Seventeen months passed.

Then last week, the luckiest family on earth received a miraculous phone call from a strange number with that Chinese scribbly writing for an area code that went something like this:

“Hello, Mr. Warmbier?  I have some great news for you and your family sir, your little sonny boy is finally coming home.  What’s that?  How is he?  Umm, you’re breaking up (click).”

Next thing you know a turnip shows up at some Ohio airport, and thanks to the compassionate North Korean government the Warmbier family is reunited once again.  Whoopsie doodle.  Did North Korea forget to mention that little coma tidbit of information?  According to them, Wamrbier was on “Otto-pilot” shortly after his initial custody, as he immediately slipped into a coma.  North Korean officials claim they would have informed his family of his dire medical condition earlier, but they only had sixteen and-a-half months.  Sudden tragedies are always the hardest to cope with.

The U.S. state department rigorously pressed the North Korean government for answers, citing their “you break it you bought it” policy of hostage negotiations, and it appears they have partially solved the riddle.  According to North Korean officials, Warmbier’s coma can be traced to the combination of botulism and sleeping pills.  That, plus the nine-hour chokehold they put him in.  I guess we’ll never know which had the greatest impact.

The only thing the Warmbier family can do now is take comas and make lemonade.

The doctors have helped.  Otto has received top-notch medical care since arriving back in the U.S., and his doctors have been very forthcoming with family and friends, although the complex medical jargon can be understandably confusing to a laymen.

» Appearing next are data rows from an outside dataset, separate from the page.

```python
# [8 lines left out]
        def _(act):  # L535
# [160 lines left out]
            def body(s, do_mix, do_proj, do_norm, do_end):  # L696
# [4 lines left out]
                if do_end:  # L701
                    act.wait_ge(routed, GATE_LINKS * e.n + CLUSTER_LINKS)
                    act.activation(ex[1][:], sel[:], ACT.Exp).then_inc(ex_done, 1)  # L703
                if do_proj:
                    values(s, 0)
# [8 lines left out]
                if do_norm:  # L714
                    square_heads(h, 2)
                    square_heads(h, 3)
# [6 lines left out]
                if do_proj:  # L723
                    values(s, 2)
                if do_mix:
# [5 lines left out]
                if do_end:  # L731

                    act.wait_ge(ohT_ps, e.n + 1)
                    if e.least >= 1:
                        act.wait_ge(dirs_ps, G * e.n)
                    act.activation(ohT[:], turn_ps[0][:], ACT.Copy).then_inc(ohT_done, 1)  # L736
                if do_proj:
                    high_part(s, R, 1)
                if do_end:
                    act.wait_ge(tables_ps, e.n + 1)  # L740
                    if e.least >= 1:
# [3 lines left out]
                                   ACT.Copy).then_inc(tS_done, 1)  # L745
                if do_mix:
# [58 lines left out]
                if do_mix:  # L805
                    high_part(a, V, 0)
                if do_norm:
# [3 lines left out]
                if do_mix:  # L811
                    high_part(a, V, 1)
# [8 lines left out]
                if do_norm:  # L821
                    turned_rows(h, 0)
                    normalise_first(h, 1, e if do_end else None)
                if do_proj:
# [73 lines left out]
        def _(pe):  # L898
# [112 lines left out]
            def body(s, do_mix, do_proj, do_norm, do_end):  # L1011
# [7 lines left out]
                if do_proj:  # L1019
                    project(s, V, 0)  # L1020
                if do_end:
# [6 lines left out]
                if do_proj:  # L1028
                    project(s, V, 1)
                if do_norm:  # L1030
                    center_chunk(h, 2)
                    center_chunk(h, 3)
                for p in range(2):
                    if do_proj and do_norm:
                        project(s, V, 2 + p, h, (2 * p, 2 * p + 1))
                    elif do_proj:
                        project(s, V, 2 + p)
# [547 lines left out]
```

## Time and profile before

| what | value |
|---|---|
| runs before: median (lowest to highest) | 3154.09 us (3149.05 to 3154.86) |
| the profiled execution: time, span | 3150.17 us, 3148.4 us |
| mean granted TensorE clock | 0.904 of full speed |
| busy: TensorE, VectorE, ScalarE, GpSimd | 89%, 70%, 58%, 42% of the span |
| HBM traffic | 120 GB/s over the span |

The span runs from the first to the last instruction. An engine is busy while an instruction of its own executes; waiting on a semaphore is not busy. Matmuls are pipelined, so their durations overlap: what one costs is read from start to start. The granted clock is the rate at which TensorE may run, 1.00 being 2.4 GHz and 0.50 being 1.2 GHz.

“I told them he was a retard,” Warmbier’s head physician, Dr. Indian Guy recalled.  “Then I pointed to a potted plant in the corner and said they might as well take that home and call it Otto.  Finally after beating around the bush I gave it to them straight.  I threw them out of my office.”

Before also throwing reporters out of his office, Indian Guy had some final comforting words for the Warmbiers.

“Their son may have extensive and irreversible brain damage, which is indeed a bit of a bummer,” Indian Guy chuckled.  “But considering that chinky National Lampoon’s vacation he went on, he wasn’t too bright to begin with.”